Acting President of Artsakh
- In office 1^{[citation needed]} September 2023 – 9 September 2023
- Prime Minister: Samvel Shahramanyan
- Preceded by: Arayik Harutyunyan
- Succeeded by: Samvel Shahramanyan

President of the National Assembly of Artsakh
- In office 7 August 2023 – 31 December 2023^{[citation needed]}
- President: Arayik Harutyunyan Himself (acting) Samvel Shahramanyan
- Preceded by: Arthur Tovmasyan
- Succeeded by: Ashot Danielyan

Personal details
- Born: 27 December 1968 (age 57) Ashan, Nagorno-Karabakh Autonomous Oblast, Soviet Union
- Party: Armenian Revolutionary Federation
- Education: Artsakh University

Military service
- Branch/service: Soviet Army Artsakh Defence Army
- Years of service: 1987–1989 1989–1995

= Davit Ishkhanyan =

Acting President of Artsakh during 2023

Davit Rubeni Ishkhanyan (Դավիթ Ռուբենի Իշխանյան; 27 December 1968) is an Armenian politician. A member of the Armenian Revolutionary Federation, he was the President of the National Assembly of the breakaway state Republic of Artsakh from August to October 2023. He briefly served as acting President of Artsakh in September 2023.

==Political career==
On 7 August 2023, Ishkhanyan was elected President of the National Assembly. Pursuant to Artsakh constitution article 98, he also became acting president within three days following the September 1 resignation of President Arayik Harutyunyan, holding it up until the 2023 Artsakhian presidential election. Samvel Shahramanyan would succeed Ishkhanyan in that post.
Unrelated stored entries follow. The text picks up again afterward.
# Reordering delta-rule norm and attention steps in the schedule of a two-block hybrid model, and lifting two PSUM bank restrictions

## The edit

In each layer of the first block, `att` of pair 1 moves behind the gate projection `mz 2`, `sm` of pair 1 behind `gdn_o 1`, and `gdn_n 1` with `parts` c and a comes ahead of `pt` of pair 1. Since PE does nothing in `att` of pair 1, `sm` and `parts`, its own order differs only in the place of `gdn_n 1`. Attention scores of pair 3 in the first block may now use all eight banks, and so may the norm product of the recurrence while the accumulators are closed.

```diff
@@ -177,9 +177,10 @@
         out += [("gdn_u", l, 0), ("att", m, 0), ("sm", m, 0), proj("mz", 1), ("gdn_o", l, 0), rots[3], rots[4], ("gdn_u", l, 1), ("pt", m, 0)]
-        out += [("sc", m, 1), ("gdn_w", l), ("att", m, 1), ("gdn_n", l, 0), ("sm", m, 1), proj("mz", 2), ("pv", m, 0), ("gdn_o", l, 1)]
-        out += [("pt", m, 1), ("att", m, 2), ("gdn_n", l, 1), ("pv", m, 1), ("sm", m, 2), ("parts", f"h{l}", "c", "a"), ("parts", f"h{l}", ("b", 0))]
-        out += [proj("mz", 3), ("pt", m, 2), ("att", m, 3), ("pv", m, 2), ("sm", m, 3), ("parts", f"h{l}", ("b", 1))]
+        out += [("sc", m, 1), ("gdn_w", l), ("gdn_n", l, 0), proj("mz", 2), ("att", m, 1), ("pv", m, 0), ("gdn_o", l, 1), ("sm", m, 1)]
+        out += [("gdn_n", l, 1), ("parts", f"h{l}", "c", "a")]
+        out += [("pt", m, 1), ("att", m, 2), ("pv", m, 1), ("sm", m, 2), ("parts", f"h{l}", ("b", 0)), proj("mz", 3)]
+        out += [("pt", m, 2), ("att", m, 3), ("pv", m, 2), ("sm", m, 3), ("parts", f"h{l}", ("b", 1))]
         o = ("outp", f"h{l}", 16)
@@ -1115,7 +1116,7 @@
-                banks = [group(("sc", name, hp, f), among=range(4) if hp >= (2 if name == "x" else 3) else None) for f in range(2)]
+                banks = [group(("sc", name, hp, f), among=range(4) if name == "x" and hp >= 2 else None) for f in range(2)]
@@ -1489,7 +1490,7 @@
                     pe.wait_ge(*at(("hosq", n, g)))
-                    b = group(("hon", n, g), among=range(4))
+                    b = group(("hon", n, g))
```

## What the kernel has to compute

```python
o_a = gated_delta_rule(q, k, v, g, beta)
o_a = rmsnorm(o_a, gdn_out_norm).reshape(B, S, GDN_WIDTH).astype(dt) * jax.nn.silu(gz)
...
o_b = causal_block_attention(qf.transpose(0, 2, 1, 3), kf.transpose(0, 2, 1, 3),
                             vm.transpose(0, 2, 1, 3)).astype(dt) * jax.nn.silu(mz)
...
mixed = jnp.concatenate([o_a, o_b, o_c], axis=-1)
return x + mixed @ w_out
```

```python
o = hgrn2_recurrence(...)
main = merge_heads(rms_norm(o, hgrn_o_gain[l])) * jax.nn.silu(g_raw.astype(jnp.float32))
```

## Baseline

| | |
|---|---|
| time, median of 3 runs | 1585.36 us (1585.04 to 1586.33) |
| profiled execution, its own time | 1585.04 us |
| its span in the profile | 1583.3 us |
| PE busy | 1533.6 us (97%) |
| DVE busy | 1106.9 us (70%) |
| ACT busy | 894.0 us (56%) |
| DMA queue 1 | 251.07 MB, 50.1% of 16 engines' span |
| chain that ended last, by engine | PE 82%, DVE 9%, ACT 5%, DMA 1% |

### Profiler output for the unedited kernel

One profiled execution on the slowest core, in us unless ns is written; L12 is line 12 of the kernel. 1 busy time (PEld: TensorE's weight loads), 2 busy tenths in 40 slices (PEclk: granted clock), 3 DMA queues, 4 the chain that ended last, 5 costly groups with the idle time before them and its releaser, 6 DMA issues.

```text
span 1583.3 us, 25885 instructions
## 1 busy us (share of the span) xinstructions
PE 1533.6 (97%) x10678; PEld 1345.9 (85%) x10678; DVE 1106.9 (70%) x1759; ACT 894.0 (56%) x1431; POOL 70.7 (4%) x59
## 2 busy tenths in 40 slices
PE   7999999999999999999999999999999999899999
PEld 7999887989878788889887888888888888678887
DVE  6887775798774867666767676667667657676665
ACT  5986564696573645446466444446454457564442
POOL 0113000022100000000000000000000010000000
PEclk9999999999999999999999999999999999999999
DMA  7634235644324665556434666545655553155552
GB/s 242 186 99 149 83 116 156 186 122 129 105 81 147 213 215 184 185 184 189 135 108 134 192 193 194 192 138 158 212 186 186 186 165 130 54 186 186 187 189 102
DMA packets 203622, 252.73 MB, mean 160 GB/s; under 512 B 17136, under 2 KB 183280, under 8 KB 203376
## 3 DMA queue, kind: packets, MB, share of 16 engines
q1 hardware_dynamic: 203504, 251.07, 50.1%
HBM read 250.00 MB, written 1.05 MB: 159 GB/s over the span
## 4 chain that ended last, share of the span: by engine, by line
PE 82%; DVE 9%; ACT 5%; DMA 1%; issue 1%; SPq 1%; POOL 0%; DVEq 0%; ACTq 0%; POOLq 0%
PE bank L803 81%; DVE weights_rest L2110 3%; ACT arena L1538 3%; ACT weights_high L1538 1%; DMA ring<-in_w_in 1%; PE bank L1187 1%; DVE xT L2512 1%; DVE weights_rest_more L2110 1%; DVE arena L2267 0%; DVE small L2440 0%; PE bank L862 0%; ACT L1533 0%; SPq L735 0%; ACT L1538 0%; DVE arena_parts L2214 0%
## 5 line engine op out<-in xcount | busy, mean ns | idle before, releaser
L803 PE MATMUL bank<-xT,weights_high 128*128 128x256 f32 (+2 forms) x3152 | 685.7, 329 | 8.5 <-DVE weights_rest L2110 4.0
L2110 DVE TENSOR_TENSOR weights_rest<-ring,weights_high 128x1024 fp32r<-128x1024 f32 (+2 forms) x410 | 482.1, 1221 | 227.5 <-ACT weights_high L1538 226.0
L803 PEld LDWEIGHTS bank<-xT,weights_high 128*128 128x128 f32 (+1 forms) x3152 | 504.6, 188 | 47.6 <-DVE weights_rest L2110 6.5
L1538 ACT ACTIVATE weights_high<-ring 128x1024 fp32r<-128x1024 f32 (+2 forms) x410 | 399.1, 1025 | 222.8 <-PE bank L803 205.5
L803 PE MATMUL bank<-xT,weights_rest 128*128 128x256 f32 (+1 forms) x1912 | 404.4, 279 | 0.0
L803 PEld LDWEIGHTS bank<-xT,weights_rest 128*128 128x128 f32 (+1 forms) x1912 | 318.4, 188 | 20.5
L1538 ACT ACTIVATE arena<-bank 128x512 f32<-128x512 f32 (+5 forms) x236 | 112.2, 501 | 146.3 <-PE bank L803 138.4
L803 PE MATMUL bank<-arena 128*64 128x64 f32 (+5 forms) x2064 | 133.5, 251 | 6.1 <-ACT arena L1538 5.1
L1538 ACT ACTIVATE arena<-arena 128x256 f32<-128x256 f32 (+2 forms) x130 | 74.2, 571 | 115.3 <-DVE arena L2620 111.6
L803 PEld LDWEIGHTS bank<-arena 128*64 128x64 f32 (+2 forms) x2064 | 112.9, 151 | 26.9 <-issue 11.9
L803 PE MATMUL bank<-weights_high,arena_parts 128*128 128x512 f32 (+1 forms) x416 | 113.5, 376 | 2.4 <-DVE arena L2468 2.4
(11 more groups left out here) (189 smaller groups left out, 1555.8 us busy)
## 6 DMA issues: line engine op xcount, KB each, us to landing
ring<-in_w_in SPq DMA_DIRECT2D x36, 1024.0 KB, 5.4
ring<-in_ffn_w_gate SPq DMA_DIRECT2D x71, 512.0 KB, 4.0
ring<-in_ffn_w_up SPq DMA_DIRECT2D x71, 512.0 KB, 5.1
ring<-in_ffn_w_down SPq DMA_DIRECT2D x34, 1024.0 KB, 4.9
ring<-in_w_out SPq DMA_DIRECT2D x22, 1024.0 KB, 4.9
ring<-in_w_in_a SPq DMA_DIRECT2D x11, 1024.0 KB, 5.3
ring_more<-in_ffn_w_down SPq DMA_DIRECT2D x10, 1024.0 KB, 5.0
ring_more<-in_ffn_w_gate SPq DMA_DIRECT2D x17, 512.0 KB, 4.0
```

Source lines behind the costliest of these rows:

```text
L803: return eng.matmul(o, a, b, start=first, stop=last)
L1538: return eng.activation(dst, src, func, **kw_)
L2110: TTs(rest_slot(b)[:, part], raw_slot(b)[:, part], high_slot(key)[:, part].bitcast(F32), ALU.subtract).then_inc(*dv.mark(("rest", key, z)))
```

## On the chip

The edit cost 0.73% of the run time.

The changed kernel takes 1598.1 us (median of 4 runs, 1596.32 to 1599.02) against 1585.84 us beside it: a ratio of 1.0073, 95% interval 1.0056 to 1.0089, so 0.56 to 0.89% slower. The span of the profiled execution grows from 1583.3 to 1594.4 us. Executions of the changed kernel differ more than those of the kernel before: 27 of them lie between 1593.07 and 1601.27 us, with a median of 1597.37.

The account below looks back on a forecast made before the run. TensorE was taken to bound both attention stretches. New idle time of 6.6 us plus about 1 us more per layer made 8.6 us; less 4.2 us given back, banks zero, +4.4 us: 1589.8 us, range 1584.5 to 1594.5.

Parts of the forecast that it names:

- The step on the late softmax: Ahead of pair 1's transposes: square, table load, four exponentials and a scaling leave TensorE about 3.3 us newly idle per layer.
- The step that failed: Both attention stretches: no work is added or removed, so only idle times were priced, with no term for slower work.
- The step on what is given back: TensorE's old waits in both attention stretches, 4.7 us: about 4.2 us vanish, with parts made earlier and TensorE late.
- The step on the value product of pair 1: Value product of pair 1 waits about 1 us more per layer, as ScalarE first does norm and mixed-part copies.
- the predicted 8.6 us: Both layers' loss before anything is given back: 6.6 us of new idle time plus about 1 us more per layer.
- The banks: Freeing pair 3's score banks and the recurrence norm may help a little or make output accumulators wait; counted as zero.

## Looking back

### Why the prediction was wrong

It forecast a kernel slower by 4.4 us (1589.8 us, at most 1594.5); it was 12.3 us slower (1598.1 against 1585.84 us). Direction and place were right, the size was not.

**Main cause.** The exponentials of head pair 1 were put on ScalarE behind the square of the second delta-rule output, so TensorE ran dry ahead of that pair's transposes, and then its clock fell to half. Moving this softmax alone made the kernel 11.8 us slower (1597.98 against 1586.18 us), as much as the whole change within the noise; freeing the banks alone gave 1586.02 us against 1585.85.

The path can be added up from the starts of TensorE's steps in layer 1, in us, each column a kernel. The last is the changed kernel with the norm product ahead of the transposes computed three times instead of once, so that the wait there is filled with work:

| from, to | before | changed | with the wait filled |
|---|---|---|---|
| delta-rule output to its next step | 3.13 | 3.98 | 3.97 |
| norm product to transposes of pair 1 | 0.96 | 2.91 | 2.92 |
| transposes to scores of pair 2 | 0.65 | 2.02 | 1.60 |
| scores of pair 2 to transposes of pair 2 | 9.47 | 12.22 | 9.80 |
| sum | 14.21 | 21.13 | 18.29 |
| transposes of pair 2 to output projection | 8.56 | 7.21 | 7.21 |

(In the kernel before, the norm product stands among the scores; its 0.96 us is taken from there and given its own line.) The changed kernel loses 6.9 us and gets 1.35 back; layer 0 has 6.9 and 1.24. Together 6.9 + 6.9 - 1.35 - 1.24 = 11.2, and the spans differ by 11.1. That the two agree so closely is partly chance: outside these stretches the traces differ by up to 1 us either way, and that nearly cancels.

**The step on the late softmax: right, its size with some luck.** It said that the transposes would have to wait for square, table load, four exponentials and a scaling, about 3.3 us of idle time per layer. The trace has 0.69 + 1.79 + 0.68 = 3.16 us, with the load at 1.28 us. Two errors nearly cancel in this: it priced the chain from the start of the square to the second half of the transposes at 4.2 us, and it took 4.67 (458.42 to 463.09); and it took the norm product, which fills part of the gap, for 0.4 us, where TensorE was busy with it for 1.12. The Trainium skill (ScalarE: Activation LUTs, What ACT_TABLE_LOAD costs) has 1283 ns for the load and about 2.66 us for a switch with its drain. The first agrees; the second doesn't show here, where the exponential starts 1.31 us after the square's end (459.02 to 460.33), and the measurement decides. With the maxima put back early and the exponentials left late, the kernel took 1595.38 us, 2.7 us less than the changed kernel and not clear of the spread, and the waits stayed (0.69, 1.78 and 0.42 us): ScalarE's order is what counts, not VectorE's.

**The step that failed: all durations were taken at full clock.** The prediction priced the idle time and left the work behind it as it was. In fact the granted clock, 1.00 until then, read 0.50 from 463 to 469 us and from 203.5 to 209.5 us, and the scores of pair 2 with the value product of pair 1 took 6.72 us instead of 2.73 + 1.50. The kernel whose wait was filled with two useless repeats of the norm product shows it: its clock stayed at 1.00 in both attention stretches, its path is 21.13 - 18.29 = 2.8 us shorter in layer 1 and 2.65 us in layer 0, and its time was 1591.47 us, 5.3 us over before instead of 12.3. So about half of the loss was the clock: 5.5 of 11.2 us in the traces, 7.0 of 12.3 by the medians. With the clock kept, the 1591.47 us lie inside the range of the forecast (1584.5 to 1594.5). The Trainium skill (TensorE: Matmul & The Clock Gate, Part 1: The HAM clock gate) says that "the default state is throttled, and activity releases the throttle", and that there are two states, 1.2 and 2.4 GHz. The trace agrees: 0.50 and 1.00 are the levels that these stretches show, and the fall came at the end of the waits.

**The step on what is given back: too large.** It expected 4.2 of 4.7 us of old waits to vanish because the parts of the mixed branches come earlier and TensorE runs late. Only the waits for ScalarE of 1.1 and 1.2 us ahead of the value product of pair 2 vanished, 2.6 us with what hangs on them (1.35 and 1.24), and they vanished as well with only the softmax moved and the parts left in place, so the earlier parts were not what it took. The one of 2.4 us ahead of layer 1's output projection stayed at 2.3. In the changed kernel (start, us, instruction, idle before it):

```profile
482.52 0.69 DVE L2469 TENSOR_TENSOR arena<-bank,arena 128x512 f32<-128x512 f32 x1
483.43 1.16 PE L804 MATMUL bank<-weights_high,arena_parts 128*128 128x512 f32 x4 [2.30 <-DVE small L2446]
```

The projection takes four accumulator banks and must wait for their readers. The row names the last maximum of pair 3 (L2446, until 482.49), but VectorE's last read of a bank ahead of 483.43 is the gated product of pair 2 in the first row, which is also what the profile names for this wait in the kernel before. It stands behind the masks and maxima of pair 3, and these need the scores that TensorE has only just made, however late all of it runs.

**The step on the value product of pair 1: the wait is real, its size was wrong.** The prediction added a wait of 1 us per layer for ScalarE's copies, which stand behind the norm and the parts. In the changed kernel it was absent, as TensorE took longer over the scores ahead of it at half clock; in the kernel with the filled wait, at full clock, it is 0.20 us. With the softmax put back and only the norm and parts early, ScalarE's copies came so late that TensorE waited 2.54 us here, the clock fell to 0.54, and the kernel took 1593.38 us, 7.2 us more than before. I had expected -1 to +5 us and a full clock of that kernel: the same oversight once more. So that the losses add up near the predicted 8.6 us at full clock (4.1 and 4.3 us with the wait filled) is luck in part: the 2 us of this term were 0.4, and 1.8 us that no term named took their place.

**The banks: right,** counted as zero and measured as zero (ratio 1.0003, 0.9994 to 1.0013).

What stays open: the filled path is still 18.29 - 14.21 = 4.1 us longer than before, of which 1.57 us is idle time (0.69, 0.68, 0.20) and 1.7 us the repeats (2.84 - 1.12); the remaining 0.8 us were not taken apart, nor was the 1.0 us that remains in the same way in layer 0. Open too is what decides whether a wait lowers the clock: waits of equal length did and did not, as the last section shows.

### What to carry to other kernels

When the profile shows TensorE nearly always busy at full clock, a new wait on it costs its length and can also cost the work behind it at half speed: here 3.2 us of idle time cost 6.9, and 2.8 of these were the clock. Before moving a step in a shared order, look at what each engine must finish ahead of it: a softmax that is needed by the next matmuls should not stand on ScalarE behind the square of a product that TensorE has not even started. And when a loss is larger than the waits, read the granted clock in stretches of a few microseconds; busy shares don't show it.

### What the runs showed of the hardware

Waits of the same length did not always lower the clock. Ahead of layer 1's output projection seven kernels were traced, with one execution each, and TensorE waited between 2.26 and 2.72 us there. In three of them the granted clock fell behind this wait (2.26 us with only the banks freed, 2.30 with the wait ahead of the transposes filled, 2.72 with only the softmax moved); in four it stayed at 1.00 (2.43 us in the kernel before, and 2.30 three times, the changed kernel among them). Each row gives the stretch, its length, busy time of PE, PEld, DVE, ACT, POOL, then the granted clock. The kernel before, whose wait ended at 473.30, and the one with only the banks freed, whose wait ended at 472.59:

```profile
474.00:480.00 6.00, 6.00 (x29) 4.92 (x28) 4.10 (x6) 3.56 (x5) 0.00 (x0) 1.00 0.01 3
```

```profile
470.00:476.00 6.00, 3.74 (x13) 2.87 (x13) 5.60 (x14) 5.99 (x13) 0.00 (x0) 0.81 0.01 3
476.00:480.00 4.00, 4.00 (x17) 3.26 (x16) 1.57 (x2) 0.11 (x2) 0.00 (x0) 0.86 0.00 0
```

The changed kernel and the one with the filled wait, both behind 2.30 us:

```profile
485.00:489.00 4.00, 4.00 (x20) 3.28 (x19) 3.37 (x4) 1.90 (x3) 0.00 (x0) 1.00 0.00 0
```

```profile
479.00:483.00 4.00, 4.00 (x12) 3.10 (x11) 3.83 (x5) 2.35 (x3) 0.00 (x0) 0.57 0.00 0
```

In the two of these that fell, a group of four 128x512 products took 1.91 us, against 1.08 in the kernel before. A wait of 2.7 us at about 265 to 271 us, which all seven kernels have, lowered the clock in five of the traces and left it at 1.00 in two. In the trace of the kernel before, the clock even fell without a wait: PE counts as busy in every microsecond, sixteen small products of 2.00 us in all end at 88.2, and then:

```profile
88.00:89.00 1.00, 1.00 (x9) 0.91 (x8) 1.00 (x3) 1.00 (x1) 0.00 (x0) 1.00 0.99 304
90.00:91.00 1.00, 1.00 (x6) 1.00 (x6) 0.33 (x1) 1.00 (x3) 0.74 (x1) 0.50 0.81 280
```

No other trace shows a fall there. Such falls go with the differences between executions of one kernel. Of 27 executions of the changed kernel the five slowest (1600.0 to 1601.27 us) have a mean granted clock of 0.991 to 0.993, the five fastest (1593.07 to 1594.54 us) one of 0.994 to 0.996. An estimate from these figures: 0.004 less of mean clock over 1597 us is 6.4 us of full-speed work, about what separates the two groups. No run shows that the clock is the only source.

On 3 October 2023, he and three former presidents of Artsakh, Arkadi Ghukasyan, Bako Sahakyan and Arayik Harutyunyan, were detained by the State Security Service of Azerbaijan and brought to Baku. On 5 February 2026, an Azerbaijan military court sentenced Ishkhanyan to life imprisonment on charges such as "waging an aggressive war," "violent seizure of power", etc.